Les rebelles Houthis du Yémen ont annoncé cette semaine un blocus maritime contre l'Arabie saoudite, une menace aussitôt suivie de l'attaque de deux pétroliers en mer Rouge, selon BMF - International. Cette nouvelle flambée de tensions au Moyen-Orient fait craindre une nouvelle crise énergétique, alors que le prix du baril repart déjà à la hausse depuis que le cessez-le-feu entre l'Iran et les États-Unis a volé en éclat.

Les Houthis, alliés de Téhéran, ont revendiqué des attaques en mer Rouge contre « deux pétroliers saoudiens ». Cette menace de blocus maritime contre l'Arabie saoudite intervient après une série de tensions entre les deux pays. Les Houthis sont membres de « l'axe de la résistance » contre Israël, mené par l'Iran, aux côtés du Hamas palestinien et du Hezbollah libanais.

Ce qu'il faut retenir

  • Les rebelles Houthis du Yémen ont annoncé un blocus maritime contre l'Arabie saoudite.
  • Deux pétroliers saoudiens ont été attaqués en mer Rouge.
  • Les Houthis sont alliés de Téhéran et font partie de « l'axe de la résistance » contre Israël.

Contexte

Les Houthis ont repris les armes en 2023 en réaction à la guerre menée par Israël dans la bande de Gaza, déclenchée par l'attaque du Hamas du 7-Octobre. À coups de drones et de missiles, les rebelles s'en sont pris à Israël et à tous les navires commerçant avec l'État hébreu, troublant le trafic dans la mer Rouge. Les Houthis tiraient notamment profit du détroit de Bab el-Mandeb, un goulet d'étranglement situé à l'extrémité sud de la mer Rouge et que les navires doivent emprunter pour rallier le canal de Suez.

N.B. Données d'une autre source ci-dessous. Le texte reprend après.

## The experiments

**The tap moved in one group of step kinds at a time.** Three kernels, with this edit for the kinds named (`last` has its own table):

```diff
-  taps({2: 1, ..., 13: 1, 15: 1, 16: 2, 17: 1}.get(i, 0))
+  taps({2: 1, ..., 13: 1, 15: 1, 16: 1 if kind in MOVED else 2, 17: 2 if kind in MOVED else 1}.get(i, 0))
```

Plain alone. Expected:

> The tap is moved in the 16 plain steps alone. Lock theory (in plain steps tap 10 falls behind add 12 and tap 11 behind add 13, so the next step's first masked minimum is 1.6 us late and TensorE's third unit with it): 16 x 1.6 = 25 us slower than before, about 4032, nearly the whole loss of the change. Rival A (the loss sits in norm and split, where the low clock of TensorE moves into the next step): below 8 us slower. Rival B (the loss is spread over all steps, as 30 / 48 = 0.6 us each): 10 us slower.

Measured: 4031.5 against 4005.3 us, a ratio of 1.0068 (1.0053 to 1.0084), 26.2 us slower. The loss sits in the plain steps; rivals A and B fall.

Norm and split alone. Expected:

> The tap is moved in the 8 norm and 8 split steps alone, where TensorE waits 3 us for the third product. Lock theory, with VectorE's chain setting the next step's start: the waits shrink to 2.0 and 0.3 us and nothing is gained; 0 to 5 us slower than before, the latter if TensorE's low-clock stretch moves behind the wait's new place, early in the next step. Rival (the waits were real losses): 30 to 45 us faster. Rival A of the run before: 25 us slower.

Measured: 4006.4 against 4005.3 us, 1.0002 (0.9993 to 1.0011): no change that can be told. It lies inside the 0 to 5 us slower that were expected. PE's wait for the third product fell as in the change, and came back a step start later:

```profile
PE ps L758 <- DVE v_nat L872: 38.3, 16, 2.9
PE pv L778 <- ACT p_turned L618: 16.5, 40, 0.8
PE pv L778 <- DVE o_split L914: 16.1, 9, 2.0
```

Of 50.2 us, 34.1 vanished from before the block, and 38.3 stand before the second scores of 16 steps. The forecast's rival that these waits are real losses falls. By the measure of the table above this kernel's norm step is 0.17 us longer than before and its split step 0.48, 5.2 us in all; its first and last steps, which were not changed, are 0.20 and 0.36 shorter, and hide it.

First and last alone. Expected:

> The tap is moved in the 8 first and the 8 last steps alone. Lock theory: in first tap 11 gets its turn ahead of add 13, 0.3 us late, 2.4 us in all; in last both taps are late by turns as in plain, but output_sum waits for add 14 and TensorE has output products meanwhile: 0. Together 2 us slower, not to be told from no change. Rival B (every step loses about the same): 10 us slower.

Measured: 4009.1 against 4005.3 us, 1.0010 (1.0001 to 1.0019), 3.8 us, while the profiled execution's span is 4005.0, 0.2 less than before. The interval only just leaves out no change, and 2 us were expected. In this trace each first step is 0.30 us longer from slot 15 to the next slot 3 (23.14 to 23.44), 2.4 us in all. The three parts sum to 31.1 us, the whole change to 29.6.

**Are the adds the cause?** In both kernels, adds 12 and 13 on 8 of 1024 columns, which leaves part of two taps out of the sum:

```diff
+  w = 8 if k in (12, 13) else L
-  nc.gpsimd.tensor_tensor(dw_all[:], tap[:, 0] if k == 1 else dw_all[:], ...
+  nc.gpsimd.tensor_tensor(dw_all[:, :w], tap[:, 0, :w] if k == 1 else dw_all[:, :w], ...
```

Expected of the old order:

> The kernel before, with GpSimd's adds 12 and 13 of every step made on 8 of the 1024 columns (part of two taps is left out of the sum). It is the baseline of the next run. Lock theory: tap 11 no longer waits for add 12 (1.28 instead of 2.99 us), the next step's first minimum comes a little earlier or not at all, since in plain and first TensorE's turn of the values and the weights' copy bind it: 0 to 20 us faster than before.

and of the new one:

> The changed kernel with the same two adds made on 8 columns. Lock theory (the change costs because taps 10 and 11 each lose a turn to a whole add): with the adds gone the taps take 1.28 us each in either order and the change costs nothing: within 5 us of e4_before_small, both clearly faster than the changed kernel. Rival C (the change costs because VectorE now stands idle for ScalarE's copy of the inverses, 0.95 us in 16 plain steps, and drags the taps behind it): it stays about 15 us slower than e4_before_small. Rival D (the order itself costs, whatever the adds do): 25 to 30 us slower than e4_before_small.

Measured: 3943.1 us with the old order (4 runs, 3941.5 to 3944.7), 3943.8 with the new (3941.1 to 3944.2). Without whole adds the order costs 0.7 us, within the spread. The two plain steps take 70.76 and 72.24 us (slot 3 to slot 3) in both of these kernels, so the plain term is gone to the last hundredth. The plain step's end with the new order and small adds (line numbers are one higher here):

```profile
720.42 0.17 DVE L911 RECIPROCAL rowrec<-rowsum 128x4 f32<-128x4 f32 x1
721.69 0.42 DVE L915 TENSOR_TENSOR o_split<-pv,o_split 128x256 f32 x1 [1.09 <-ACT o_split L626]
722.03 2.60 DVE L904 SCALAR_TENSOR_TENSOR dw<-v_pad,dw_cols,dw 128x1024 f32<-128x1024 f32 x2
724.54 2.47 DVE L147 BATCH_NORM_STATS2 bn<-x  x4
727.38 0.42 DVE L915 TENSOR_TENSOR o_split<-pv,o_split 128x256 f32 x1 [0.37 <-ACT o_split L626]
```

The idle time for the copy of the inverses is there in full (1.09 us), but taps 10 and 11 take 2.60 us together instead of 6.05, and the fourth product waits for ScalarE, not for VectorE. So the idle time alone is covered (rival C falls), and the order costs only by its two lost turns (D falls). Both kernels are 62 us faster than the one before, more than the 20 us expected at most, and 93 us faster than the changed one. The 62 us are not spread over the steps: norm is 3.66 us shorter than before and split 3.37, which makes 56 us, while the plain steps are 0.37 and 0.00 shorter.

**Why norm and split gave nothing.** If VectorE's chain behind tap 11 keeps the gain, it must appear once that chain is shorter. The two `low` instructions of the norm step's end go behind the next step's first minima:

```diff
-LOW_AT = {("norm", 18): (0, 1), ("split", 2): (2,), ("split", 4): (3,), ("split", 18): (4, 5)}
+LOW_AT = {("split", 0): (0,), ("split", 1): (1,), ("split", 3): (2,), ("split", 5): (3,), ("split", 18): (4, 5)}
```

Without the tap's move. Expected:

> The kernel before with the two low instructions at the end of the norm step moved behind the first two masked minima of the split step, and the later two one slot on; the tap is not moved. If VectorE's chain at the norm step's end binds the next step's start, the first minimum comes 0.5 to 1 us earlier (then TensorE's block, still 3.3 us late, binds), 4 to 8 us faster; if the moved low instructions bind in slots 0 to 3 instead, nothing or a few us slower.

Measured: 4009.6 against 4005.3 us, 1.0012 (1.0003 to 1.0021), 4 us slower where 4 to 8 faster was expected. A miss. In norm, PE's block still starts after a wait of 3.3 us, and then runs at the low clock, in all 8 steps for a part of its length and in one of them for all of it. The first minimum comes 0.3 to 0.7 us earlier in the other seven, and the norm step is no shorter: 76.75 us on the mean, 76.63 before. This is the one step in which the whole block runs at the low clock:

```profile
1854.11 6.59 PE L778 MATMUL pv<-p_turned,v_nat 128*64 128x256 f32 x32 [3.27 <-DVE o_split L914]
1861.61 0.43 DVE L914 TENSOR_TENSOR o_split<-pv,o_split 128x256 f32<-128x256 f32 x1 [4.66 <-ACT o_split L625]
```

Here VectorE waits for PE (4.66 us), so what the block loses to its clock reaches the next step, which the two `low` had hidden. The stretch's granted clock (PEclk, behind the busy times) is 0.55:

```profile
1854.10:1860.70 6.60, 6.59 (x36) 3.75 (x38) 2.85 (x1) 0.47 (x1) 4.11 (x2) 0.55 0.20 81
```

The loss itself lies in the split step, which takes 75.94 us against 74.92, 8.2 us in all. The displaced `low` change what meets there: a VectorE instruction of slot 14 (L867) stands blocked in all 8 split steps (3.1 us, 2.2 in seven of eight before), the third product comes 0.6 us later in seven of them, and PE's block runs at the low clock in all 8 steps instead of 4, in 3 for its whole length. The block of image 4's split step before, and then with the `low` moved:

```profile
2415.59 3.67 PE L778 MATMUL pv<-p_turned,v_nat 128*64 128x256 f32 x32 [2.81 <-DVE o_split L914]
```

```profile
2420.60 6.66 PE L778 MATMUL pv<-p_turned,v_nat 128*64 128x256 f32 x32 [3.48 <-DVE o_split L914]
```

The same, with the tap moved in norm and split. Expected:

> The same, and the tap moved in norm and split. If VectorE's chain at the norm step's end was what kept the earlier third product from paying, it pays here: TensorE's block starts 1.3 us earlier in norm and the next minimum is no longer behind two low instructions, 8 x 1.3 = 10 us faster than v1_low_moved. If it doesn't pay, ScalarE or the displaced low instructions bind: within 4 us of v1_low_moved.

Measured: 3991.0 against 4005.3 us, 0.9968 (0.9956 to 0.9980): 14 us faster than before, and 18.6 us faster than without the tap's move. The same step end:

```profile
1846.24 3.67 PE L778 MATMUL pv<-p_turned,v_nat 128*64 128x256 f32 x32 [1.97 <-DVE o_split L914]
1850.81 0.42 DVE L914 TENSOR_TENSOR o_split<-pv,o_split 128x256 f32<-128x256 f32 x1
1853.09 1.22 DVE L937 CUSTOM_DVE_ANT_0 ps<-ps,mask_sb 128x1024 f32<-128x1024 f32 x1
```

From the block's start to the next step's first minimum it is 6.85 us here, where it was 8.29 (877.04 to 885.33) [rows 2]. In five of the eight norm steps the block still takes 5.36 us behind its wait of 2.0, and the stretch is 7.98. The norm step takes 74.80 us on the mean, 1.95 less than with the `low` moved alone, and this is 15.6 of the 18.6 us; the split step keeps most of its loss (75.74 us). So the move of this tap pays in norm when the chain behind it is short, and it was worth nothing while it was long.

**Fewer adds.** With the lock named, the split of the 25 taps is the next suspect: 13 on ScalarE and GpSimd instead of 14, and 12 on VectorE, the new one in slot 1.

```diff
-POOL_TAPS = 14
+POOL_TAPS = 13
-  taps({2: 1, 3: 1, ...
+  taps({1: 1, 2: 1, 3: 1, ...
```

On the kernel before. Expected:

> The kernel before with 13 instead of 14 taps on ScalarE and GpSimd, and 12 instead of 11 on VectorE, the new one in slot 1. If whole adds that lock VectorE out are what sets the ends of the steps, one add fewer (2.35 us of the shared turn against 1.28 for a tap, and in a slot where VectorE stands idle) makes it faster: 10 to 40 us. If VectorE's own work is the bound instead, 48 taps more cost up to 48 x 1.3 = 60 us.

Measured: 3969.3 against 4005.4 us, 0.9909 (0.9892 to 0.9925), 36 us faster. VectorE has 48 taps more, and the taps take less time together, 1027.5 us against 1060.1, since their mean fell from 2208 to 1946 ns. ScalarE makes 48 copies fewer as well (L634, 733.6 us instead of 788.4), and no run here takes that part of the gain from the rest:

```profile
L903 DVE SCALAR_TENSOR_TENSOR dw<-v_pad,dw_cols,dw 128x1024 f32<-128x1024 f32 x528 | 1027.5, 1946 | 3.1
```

En 2024 et 2025, leurs capacités militaires ont toutefois été sévèrement affaiblies par une série de frappes israéliennes et américaines. L'élément déclencheur a été la tentative d'atterrissage à Sanaa d'un avion iranien en provenance de Téhéran, défiant l'hégémonie saoudienne sur l'espace aérien yéménite.

Conséquences

Si les menaces des Houthis servent aussi les intérêts de l'Iran, qui entend bloquer le commerce mondial pour faire pression sur Donald Trump, « je crois que c'est une erreur de dire que les Houthis font ça sous les ordres de l'Iran », avance le spécialiste du Yémen, pour qui les rebelles houthis sont « plus autonomes » que les autres proxys de Téhéran.

Le blocus accentuerait la pression sur l'économie saoudienne, qui dépend de son port de Yanbu, sur la mer Rouge, pour l'exportation de son pétrole. « C'est aujourd'hui la seule voie d'exportation pétrolière de l'Arabie saoudite qui est encore véritablement opérationnelle », explique à BMF Sylvain Domergue, géographe et enseignant à Science Po Bordeaux.

Reactions

Les Houthis n'ont même pas besoin de mettre en œuvre le blocus, le simple fait de l'annoncer va avoir un effet dissuasif sur les compagnies maritimes. Et ça, ça va leur donner du poids dans les négociations, selon Thomas Juneau, professeur à l'université d'Ottawa et spécialiste du Yémen.

Et maintenant ?

La situation reste tendue, avec des conséquences potentielles sur le commerce mondial et l'économie saoudienne. Les prochaines semaines seront cruciales pour déterminer l'issue de ce conflit et ses répercussions sur la région.

Le président américain, Donald Trump, a déclaré qu'il suivait de près la situation et que les États-Unis s'occuperaient de la situation si nécessaire. Les réactions des autres pays de la région et de la communauté internationale seront à suivre de près dans les prochains jours.